Yes that's true. That's why I was trying to help you word your question more correctly ok.

and as for your argument that there is a trap. 1-.999... = 1-.999... since there is no other way to write it that i know of.

Ok you didn't get as far as I expected. Most "layman" when confronted with this usually go something like,

1 - 0.9 = 0.1
1 - 0.99 = 0.01
1 - 0.999 = 0.001

therefore 1 - 0.999... = 0.00...1
where the "..." means repeats forever.

Usually at this point even the layperson can see the absurdity of what they've just written in 0.00...1. Essentially this is saying that there is a decimal point followed by a never ending number of zeros then at the end of this never ending string of zeros we put a one.

Clearly that one on the end is redundant so therefore 0.00...1 = 0.00... which is just an inefficient way of writing zero.

The difference between 1 and 0.999... is zero and therefore they are equal.

 

[Mark44]

But the decimal .333... is also a decimal number, the ellipses "..." is just shorthand notation for the infinite string that constitutes this decimal number.

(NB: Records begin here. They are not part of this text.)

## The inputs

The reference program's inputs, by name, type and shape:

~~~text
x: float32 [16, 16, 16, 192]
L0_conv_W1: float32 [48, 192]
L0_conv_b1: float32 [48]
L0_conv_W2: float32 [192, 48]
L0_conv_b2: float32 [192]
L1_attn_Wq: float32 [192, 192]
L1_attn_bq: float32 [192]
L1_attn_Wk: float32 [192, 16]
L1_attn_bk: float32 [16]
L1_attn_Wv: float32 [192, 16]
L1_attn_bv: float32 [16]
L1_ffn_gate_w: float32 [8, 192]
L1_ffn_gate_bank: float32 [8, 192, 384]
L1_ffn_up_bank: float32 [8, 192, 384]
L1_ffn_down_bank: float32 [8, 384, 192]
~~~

Once you are talking of an infinite string of 3's there is no sense in asking of when does the sum reach 1/3 since it has by then reach 1/3. Any additional 3 in the string would be only adding a zero to the sum since n/[infinity] where n is a finite number = 0. Where are these additional 3's that you're talking about that don't contribute to the sum?

Infinity is not a number in the real number system, so you can't divide by it or otherwise do arithmetic with it. Limits are what you need to be working with if a variable gets large without bound.

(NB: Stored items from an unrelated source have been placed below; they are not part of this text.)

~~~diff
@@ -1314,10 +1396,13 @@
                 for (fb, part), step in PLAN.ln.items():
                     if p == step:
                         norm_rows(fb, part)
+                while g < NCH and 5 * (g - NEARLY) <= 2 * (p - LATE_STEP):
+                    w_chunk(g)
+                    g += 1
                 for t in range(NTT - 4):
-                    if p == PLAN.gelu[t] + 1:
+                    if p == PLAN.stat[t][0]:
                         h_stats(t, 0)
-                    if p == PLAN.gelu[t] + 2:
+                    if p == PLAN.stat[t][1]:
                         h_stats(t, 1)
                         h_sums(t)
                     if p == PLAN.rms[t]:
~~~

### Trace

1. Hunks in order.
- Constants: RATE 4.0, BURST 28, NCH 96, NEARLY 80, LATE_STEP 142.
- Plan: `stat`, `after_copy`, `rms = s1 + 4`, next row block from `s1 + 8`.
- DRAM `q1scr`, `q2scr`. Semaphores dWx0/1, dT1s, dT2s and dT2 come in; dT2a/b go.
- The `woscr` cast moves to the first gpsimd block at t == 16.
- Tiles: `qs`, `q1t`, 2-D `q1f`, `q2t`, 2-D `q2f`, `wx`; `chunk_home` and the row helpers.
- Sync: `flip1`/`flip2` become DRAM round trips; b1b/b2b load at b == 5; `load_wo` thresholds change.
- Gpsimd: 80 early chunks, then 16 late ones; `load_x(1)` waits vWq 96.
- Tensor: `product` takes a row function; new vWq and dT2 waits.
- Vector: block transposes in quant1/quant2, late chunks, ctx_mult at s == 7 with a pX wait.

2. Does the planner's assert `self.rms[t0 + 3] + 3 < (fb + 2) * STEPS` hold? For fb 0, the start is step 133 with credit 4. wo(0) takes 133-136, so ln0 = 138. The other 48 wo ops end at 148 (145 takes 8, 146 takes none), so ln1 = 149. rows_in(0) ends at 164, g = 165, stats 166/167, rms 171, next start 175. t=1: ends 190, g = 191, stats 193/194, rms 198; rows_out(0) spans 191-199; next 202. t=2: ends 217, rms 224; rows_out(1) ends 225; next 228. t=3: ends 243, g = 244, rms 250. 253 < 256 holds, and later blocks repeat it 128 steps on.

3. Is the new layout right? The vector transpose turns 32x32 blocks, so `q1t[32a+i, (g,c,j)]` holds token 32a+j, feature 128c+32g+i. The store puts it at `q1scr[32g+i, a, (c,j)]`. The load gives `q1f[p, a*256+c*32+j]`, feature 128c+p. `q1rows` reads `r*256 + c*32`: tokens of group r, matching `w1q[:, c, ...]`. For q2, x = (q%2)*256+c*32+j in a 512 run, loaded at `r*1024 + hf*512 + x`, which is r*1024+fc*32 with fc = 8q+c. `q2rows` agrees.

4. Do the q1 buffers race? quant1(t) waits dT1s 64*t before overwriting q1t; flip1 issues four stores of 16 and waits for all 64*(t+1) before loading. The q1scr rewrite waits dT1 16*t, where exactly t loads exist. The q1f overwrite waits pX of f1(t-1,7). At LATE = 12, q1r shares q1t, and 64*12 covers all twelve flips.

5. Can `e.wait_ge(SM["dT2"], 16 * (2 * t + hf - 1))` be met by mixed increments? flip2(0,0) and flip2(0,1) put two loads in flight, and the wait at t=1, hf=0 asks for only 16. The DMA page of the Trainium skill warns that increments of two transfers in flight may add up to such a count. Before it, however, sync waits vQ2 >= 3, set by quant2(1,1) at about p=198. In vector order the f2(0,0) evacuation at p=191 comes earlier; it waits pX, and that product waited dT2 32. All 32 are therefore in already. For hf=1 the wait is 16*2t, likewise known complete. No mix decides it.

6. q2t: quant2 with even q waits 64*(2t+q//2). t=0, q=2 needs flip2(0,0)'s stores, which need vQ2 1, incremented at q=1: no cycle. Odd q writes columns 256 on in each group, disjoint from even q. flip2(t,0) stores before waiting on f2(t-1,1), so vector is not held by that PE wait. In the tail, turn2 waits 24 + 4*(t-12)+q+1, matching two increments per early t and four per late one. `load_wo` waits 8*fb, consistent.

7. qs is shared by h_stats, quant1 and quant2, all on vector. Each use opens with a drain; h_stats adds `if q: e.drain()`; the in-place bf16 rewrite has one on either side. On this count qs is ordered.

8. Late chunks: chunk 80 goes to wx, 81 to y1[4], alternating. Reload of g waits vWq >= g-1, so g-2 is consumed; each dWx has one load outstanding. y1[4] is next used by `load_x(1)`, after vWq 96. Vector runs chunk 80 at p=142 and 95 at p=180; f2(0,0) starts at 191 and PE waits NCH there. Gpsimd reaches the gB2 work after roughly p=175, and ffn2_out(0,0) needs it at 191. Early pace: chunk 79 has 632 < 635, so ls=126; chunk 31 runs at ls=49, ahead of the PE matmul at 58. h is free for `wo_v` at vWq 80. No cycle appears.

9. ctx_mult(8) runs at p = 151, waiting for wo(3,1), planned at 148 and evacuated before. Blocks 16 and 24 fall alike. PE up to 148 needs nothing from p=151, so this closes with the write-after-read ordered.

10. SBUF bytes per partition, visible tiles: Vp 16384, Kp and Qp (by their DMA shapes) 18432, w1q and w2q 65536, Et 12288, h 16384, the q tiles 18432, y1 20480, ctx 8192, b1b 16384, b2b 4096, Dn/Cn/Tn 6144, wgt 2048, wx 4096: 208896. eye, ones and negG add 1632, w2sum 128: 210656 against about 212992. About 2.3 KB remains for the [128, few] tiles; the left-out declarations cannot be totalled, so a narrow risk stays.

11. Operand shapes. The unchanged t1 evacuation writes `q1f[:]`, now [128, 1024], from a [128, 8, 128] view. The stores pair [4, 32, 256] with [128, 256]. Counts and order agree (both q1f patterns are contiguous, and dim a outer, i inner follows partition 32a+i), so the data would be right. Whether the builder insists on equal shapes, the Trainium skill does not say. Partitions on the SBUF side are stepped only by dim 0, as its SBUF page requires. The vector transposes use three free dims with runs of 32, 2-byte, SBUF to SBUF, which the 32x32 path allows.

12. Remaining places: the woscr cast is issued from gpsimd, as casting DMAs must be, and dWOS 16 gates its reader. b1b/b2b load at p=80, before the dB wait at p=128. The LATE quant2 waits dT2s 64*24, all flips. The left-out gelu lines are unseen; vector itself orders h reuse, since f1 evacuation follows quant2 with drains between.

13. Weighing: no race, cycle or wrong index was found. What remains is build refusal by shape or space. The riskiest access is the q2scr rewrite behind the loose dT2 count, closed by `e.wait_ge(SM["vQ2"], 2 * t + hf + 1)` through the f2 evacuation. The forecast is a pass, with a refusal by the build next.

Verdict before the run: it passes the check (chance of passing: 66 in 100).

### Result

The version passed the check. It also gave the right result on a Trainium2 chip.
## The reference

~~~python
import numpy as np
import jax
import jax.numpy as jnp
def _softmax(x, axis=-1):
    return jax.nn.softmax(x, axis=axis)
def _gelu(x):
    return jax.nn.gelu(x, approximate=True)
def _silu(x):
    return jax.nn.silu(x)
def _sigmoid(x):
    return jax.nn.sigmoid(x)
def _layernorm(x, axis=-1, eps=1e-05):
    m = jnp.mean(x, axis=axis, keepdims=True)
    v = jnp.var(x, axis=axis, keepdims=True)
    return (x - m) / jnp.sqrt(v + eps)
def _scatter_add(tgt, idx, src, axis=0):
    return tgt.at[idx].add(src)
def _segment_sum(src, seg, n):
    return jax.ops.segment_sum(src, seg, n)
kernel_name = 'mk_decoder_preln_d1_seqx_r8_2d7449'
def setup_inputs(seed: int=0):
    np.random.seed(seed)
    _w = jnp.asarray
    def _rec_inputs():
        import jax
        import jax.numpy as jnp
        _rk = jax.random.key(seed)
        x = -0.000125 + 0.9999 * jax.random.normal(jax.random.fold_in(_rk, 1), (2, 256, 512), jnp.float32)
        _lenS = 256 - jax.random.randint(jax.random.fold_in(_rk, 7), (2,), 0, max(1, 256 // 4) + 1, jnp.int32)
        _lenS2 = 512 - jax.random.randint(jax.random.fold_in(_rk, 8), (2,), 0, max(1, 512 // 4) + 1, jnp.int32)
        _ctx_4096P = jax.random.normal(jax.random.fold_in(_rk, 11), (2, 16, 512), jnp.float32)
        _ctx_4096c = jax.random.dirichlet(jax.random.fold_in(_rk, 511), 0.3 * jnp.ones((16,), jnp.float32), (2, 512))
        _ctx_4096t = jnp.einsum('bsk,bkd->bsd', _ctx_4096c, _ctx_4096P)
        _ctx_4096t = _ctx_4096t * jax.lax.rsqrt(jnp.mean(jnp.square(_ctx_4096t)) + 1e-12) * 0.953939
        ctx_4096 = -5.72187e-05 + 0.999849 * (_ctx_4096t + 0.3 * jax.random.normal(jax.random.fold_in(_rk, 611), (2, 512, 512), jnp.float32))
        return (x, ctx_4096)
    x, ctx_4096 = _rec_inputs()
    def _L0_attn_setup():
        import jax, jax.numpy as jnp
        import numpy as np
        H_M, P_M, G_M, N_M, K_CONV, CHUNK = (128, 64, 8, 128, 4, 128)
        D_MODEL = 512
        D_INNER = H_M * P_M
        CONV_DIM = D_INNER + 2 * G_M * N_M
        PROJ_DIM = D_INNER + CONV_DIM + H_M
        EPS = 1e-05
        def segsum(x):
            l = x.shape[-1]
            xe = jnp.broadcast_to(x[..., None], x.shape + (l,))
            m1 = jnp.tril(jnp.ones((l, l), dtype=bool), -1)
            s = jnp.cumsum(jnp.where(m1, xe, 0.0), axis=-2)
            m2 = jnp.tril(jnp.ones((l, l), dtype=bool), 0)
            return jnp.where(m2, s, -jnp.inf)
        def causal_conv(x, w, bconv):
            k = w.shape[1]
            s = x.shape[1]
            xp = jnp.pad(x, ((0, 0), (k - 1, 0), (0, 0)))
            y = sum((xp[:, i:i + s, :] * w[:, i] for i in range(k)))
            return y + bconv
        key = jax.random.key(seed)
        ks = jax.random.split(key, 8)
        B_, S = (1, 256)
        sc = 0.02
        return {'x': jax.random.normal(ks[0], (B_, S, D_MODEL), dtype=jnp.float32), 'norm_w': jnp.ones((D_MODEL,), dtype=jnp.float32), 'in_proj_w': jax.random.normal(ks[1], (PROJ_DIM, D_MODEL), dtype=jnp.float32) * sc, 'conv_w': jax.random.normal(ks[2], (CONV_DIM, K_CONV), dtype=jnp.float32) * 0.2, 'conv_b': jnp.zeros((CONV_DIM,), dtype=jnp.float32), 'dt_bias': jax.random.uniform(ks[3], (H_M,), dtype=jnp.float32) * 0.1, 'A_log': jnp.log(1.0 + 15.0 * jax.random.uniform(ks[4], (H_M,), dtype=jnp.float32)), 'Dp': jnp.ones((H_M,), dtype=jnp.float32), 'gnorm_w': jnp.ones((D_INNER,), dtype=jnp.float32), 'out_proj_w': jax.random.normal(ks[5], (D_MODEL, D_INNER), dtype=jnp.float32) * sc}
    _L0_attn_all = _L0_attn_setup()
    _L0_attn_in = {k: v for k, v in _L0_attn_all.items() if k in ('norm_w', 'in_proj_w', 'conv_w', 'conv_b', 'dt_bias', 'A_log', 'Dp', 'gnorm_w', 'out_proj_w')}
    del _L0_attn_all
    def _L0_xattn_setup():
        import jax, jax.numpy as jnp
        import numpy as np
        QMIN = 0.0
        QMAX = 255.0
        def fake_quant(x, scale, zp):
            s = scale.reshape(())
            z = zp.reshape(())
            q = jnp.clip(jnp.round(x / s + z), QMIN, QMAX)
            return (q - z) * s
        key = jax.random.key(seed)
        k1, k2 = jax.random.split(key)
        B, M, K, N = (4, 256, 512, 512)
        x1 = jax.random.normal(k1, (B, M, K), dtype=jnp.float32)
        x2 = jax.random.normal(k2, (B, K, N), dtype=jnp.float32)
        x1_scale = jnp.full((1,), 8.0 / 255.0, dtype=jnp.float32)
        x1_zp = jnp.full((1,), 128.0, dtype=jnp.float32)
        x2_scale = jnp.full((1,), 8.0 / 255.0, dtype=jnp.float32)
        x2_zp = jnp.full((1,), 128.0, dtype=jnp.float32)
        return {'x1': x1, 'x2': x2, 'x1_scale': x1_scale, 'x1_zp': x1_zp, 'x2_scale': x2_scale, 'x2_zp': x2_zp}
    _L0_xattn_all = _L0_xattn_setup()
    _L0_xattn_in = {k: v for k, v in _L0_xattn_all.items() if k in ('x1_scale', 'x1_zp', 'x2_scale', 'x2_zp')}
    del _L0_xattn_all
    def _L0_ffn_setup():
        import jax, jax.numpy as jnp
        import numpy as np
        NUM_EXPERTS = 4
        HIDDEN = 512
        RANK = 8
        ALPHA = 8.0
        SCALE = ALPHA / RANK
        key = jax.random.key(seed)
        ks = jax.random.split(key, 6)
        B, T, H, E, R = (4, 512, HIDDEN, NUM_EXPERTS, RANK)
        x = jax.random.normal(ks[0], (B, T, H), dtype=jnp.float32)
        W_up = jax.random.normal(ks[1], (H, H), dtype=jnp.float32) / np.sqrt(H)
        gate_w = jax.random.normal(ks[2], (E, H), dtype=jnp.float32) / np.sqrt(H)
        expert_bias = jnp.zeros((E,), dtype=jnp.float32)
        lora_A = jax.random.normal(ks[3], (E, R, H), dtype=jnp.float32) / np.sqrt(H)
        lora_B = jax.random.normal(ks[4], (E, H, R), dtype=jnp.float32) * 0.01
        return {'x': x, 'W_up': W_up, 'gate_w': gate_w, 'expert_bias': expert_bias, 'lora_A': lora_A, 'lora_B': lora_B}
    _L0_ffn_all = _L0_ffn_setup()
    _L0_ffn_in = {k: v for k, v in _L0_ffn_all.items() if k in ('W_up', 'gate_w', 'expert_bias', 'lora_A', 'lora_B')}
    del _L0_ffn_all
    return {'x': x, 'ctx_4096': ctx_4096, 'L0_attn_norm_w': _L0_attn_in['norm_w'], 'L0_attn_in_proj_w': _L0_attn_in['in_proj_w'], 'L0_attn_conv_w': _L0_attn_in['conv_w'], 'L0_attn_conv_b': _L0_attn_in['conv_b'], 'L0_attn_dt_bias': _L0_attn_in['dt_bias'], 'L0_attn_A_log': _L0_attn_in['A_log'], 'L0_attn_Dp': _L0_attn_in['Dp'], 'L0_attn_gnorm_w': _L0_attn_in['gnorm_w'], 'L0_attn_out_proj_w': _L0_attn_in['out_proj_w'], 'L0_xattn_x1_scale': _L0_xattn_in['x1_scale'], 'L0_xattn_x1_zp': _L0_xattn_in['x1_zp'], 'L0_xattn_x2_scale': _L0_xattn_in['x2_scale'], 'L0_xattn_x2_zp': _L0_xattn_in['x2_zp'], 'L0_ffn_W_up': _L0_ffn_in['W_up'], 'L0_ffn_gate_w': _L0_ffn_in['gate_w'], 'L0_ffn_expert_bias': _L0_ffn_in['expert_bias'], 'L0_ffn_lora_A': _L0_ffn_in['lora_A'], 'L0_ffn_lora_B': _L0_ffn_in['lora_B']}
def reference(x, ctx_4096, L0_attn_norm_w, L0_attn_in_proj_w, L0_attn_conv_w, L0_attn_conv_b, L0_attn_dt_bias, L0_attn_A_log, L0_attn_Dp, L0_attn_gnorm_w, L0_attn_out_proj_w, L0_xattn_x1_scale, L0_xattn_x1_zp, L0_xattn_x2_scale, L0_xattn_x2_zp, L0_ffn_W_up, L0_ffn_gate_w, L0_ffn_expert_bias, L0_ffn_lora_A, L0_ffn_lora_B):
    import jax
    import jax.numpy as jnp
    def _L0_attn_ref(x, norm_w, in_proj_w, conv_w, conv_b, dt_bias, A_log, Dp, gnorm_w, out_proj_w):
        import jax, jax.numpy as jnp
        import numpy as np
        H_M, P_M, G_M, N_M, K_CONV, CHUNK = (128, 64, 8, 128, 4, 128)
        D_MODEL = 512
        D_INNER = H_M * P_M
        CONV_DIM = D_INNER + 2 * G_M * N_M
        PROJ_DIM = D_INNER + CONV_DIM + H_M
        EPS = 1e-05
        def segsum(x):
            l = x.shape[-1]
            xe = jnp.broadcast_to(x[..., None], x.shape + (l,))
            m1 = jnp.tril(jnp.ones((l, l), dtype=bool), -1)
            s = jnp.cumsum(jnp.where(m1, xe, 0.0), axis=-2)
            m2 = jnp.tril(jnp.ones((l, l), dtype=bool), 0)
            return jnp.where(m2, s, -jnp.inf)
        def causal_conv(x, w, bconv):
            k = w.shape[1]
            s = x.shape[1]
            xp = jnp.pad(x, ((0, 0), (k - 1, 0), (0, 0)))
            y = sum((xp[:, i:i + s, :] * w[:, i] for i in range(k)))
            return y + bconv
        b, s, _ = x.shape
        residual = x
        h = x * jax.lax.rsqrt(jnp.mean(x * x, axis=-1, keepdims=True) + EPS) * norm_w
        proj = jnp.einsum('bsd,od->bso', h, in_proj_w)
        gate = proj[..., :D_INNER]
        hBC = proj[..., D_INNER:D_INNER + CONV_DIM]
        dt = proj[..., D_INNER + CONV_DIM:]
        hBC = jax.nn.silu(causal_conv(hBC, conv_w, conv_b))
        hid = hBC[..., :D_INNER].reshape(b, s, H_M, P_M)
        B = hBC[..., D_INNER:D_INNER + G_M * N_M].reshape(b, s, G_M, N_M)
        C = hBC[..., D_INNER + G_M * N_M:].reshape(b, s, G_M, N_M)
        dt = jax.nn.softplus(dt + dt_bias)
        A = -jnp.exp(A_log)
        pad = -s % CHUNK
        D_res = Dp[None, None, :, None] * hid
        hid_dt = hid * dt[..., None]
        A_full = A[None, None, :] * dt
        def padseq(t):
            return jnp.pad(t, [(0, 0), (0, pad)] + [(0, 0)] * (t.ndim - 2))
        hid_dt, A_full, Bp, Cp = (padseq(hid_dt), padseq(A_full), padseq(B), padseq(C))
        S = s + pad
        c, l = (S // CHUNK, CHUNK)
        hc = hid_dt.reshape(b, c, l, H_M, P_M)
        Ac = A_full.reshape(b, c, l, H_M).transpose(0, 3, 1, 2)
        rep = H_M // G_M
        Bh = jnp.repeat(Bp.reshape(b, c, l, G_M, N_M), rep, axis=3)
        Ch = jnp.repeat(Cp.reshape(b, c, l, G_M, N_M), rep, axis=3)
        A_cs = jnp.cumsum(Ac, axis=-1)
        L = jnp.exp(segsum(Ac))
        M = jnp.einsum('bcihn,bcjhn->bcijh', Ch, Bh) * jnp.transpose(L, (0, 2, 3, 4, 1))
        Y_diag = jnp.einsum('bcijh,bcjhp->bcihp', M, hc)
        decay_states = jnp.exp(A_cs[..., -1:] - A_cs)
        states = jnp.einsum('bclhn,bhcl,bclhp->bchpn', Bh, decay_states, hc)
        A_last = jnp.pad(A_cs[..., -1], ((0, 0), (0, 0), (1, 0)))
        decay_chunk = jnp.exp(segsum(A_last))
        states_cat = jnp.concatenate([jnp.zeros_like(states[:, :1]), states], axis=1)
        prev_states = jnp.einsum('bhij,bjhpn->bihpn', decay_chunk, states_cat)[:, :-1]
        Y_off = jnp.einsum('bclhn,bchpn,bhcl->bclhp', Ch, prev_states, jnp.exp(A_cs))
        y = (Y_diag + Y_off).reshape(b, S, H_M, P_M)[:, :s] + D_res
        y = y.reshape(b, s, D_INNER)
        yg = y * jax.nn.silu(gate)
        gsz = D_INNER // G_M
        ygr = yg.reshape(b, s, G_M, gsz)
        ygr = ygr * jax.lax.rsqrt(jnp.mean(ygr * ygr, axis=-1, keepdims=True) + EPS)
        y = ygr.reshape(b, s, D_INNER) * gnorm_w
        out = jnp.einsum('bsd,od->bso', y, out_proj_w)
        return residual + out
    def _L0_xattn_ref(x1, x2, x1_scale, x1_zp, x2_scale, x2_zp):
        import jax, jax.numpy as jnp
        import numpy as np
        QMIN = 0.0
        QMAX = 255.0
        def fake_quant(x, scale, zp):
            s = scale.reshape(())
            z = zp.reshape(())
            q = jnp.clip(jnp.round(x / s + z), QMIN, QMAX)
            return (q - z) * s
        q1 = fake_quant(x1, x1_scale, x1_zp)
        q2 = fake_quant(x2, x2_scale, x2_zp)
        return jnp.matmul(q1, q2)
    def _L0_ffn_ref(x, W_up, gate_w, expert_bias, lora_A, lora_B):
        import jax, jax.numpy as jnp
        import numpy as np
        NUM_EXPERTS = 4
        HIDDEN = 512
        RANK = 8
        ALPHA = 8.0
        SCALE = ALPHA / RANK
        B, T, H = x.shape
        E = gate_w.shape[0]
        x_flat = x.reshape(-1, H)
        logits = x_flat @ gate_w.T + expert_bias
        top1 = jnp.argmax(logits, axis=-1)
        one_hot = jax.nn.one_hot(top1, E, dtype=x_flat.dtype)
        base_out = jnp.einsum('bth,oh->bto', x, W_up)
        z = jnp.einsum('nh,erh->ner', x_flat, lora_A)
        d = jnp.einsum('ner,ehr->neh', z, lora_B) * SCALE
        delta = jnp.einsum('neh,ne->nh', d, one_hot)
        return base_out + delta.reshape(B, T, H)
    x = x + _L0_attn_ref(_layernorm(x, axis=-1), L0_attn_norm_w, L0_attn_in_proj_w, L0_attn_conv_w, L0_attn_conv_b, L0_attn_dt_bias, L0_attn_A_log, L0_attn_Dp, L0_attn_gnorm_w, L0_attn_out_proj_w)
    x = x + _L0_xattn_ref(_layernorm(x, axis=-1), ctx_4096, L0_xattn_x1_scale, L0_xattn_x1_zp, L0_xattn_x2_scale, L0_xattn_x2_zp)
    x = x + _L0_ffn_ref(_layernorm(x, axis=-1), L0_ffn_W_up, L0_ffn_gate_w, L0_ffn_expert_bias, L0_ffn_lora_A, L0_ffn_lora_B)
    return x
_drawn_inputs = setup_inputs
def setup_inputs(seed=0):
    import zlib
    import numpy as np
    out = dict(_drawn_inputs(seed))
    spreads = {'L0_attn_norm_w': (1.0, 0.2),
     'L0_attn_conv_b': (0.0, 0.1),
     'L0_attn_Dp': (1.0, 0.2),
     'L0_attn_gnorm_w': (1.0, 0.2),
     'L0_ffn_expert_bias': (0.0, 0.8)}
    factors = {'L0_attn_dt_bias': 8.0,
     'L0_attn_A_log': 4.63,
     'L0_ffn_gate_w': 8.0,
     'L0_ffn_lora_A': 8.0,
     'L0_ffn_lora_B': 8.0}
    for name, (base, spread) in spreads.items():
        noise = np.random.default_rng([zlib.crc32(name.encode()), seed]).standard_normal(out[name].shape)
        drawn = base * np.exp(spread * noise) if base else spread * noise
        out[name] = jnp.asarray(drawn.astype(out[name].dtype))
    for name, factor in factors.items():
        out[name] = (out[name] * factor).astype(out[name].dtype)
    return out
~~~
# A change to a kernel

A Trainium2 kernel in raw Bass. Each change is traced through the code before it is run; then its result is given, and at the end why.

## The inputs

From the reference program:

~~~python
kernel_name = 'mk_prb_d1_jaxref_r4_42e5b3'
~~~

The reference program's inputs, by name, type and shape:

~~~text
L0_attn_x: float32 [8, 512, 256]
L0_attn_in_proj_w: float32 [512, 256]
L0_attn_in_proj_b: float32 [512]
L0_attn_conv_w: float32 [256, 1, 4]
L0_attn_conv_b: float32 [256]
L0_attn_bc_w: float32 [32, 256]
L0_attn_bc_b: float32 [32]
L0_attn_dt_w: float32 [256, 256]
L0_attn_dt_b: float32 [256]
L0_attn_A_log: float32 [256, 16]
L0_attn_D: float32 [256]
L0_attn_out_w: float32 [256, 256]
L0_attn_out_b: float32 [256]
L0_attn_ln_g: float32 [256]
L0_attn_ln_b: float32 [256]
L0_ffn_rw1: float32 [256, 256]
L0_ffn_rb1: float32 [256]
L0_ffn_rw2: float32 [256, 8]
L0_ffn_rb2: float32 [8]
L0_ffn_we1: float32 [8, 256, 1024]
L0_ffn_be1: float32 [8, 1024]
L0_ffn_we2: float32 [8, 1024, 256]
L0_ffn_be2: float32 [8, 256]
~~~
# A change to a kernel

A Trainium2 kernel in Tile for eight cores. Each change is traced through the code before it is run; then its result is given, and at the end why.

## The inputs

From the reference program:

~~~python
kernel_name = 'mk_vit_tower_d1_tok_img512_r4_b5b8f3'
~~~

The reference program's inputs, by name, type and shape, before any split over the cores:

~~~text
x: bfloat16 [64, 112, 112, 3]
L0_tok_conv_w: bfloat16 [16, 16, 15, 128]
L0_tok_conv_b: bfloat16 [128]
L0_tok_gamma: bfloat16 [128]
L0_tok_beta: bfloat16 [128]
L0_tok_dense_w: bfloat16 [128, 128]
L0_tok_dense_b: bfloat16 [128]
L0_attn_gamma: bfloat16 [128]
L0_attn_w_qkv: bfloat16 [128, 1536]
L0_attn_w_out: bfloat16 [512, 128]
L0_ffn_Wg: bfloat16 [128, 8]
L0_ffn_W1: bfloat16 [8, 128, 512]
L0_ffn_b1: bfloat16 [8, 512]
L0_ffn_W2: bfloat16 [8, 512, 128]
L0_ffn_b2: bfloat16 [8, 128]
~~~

That is a property of infinity. I see what you are saying but as long as you are talking in terms of decimal places of an infinite string any "additional decimal places" would effectively merely be adding zero to the sum. Also in reality you can not put a number on the number of decimal places to infinity or ever reach it to add to it. If you could you wouldn't be at infinity.

 

[Fredrik]

1) You don't know how to communicate

Are you serious? What exactly makes you say that? I really want to know.

2) the easiest way to say that .999... equals one is to say that the space after the decimal is infinite in size but is being filled with and infinite amount of 9's therefore the requirement needed for it to be "bumped" up to 1 is met. Also, if 1/9 equals .111... then 1/1 should equal .999... it's the same concept but with a different appearance.

This doesn't make any sense. The actual reason why 0.999...=1 is explained in post #35.

For every r>0, all but a finite number of members of the sequence 0.9, 0.99, 0.999,... are between 1-r and 1+r.​

See #35 for a more thorough explanation.

3) if the reaction to my original assertion had been strictly productive instead of egotistical then this thread may well have never occurred which links us back to the 1st item on this list. you need to learn to communicate more concisely and without an attitude (you being certain members that have responded).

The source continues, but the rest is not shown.